Structural genomics, represented in the United States by the NIH NIGMS PSI (http://www.nigms.nih.gov/Initiatives/PSI
), has pioneered a novel approach to structural biology that is highly complementary to strategies pursued in individual structural biology labs. Instead of focusing on individual proteins, US structural genomics and, specifically, the four large-scale production centers of the PSI have focused their attention on substantially increasing structural coverage of protein space. DUF families have then become natural targets as such families cover a significant fraction of the unexplored protein universe. In contrast, “classical” structural biology efforts are mainly focused on well-characterized systems, leaving the majority of protein families outside of their sphere of interest, including, by default, almost all DUF families.

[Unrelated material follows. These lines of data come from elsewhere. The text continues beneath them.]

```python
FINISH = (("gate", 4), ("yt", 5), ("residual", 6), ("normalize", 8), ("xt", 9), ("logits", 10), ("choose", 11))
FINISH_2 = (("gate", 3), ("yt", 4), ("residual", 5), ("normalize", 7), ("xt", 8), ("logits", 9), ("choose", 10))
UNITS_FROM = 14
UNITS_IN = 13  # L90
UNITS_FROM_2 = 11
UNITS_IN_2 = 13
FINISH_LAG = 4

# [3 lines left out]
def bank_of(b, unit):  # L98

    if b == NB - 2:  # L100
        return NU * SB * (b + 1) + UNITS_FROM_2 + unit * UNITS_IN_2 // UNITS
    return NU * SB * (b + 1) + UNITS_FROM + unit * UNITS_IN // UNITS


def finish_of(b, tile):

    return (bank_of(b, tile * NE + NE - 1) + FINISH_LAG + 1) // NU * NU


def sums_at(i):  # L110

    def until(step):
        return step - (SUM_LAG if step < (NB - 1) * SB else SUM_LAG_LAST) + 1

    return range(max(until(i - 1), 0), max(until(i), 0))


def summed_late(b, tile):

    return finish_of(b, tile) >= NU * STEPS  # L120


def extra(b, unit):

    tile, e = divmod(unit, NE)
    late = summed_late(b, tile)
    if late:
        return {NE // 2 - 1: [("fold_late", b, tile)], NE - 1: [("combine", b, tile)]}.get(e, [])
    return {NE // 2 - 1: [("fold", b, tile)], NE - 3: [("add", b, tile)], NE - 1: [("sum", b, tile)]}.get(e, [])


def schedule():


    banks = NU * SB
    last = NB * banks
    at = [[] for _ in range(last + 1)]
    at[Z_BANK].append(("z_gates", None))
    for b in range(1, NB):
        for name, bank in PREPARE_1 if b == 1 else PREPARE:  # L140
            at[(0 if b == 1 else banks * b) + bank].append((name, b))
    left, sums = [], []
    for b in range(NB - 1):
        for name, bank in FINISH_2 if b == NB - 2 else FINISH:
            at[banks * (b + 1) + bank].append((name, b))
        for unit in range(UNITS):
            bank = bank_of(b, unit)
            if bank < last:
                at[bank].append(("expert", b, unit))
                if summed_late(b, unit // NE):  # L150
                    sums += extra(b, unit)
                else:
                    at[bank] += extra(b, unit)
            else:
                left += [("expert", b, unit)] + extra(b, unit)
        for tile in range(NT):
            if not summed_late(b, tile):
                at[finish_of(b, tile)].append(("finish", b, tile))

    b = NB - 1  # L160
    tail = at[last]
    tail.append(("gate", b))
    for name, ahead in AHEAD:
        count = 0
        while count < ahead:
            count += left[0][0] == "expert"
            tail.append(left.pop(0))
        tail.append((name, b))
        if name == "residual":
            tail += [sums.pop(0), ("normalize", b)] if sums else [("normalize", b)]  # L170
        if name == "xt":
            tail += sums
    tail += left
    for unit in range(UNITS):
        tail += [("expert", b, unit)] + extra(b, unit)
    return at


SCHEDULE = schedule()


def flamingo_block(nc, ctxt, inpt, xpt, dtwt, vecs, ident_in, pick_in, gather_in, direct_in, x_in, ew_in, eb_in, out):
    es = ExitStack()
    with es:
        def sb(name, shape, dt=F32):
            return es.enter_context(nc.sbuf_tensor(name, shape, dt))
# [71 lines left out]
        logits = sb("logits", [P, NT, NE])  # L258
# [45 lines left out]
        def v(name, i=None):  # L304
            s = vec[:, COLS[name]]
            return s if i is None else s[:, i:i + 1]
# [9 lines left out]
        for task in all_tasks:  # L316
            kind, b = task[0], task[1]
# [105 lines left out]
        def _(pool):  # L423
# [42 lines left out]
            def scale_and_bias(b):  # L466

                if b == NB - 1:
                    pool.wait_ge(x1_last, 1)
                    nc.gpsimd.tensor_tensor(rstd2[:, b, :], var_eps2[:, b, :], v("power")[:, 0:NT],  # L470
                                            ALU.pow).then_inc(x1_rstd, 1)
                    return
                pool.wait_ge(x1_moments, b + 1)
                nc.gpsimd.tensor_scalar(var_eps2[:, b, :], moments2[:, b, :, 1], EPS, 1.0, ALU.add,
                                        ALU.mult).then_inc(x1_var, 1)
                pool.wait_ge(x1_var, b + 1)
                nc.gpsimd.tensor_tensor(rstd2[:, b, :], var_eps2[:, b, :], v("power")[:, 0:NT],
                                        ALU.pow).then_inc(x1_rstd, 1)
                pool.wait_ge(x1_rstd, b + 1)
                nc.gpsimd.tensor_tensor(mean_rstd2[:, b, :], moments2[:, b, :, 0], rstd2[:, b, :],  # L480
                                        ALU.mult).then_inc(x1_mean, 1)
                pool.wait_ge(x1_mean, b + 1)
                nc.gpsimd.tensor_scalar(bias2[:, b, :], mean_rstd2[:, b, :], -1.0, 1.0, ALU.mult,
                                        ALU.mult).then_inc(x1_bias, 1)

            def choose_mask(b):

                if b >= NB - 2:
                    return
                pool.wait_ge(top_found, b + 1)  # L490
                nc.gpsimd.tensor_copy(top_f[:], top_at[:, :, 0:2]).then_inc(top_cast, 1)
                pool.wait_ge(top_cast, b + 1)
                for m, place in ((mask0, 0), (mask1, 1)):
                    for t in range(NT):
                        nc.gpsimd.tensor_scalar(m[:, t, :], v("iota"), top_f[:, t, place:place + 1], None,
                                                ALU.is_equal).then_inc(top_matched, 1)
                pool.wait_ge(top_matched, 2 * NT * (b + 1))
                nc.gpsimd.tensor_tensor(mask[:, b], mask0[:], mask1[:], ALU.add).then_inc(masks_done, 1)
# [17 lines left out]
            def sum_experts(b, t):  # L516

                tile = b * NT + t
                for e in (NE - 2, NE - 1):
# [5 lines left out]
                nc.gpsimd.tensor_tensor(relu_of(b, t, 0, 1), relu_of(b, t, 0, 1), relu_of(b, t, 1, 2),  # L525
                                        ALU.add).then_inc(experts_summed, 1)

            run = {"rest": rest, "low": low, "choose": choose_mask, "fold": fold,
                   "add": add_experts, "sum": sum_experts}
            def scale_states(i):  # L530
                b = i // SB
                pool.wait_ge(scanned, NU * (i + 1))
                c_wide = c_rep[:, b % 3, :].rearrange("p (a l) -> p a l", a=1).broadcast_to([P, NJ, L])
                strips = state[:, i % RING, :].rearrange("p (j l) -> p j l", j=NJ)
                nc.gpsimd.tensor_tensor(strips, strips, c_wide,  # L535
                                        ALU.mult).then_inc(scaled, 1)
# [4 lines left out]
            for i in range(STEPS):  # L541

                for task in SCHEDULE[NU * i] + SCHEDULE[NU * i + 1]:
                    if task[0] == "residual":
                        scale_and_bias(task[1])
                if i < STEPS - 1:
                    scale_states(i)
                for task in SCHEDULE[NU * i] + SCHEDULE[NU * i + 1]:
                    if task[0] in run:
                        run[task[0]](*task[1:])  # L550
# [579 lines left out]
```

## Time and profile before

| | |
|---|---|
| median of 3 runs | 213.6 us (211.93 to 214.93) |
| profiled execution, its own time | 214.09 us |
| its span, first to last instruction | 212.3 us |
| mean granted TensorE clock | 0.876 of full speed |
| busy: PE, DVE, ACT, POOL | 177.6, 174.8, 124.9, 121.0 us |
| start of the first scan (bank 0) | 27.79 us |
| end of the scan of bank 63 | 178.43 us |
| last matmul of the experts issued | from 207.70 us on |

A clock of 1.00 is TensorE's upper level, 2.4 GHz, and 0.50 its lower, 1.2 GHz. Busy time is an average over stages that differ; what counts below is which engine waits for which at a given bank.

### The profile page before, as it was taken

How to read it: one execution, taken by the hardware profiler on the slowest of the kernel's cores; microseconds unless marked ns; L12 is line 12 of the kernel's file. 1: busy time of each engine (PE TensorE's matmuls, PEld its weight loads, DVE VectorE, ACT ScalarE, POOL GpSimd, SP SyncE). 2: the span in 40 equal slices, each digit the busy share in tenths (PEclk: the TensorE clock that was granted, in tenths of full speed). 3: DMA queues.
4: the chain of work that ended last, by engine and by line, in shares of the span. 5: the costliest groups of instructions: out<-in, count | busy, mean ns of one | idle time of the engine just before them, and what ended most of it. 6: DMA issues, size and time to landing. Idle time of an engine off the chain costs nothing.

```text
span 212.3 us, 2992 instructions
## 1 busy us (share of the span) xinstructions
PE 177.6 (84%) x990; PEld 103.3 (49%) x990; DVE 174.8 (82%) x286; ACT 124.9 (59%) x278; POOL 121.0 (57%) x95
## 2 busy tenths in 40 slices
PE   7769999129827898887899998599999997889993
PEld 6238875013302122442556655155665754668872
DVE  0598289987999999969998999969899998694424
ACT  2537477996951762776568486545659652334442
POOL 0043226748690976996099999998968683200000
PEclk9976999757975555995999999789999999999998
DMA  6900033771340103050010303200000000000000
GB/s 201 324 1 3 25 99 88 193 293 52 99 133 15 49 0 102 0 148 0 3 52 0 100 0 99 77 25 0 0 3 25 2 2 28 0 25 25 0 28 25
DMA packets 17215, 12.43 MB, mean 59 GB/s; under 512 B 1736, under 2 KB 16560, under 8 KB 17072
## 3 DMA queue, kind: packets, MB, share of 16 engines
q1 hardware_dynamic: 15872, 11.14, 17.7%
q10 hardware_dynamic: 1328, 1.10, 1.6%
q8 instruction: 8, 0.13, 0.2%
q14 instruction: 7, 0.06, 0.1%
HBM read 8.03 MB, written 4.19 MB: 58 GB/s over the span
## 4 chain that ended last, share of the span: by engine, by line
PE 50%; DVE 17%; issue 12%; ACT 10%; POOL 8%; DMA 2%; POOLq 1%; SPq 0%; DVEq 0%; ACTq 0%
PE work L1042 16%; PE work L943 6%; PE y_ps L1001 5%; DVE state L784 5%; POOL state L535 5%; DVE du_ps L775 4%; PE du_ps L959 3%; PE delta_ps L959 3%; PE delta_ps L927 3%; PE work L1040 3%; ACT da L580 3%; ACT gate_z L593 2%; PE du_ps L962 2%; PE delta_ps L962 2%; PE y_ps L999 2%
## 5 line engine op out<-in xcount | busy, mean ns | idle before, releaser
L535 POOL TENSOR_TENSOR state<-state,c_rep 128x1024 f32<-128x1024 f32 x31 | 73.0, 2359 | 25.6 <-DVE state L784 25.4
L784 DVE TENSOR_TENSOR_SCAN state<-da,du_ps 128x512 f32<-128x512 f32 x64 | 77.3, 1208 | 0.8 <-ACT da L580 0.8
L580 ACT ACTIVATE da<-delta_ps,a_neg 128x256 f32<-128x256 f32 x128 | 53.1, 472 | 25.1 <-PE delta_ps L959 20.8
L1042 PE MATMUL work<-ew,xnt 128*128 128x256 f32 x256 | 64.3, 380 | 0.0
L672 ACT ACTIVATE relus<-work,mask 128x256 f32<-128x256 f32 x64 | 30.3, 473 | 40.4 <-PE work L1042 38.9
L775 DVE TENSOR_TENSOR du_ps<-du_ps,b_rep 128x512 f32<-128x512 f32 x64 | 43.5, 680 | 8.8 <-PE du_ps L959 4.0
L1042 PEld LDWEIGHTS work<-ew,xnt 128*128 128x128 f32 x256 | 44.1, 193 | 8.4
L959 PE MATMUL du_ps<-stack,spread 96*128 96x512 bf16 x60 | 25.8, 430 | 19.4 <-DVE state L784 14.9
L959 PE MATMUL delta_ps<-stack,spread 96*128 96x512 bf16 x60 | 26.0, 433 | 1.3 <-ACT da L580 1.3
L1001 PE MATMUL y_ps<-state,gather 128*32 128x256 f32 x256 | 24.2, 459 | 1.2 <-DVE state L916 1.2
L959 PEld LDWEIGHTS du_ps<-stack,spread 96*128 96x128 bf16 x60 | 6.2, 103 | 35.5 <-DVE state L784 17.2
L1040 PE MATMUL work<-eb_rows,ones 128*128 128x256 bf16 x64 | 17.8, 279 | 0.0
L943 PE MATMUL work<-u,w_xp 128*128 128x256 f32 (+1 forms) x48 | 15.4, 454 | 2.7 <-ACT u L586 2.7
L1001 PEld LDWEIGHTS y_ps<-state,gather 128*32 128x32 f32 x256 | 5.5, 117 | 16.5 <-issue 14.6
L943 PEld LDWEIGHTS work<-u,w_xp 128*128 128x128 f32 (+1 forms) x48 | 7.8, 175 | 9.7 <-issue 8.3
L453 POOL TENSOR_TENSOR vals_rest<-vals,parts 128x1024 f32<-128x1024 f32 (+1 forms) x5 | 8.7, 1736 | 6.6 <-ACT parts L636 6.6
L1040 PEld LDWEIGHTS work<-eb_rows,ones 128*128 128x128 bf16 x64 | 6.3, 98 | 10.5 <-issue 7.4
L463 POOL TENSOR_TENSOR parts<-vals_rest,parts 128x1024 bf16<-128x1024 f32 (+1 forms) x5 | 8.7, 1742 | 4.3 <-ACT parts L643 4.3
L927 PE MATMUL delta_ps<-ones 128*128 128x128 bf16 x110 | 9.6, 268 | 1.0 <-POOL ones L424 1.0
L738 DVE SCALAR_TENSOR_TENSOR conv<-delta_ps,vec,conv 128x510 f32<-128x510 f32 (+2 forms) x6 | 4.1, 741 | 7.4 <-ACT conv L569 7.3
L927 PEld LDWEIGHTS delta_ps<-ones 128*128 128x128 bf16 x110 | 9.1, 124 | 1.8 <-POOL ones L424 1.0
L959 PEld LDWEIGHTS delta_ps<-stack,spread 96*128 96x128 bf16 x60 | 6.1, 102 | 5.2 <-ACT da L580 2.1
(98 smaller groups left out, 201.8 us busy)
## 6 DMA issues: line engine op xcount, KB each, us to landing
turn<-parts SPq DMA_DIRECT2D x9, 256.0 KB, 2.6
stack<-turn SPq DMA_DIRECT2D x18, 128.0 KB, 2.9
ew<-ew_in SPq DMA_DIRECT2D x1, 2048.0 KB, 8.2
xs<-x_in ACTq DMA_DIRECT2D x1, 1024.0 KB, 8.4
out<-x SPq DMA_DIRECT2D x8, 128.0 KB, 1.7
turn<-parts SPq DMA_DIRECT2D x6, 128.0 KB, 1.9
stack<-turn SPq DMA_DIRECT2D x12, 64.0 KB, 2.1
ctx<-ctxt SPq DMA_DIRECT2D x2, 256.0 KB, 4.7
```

Here, we investigate structures of representatives of DUF families determined by the PSI as a means to gain insights into the yet unexplored regions of protein space. While not perhaps as statistically rigorous a sampling as will eventually be possible, the substantial size of the sample (~250 protein families) offers a rare opportunity to make some general observations and conclusions and enables predictions to be made about the trends and features of the uncharted regions of the protein universe. In particular, we are now able to determine the distribution of the folds in these families and deduce the evolutionary relationships of many DUF families to previously characterized families. For many of these families, determination of their three-dimensional structures offers the first hypotheses about their function and represents a powerful approach to initiate and promote studies for experimental verification of the biological function of these unexplored and underappreciated regions of the protein universe.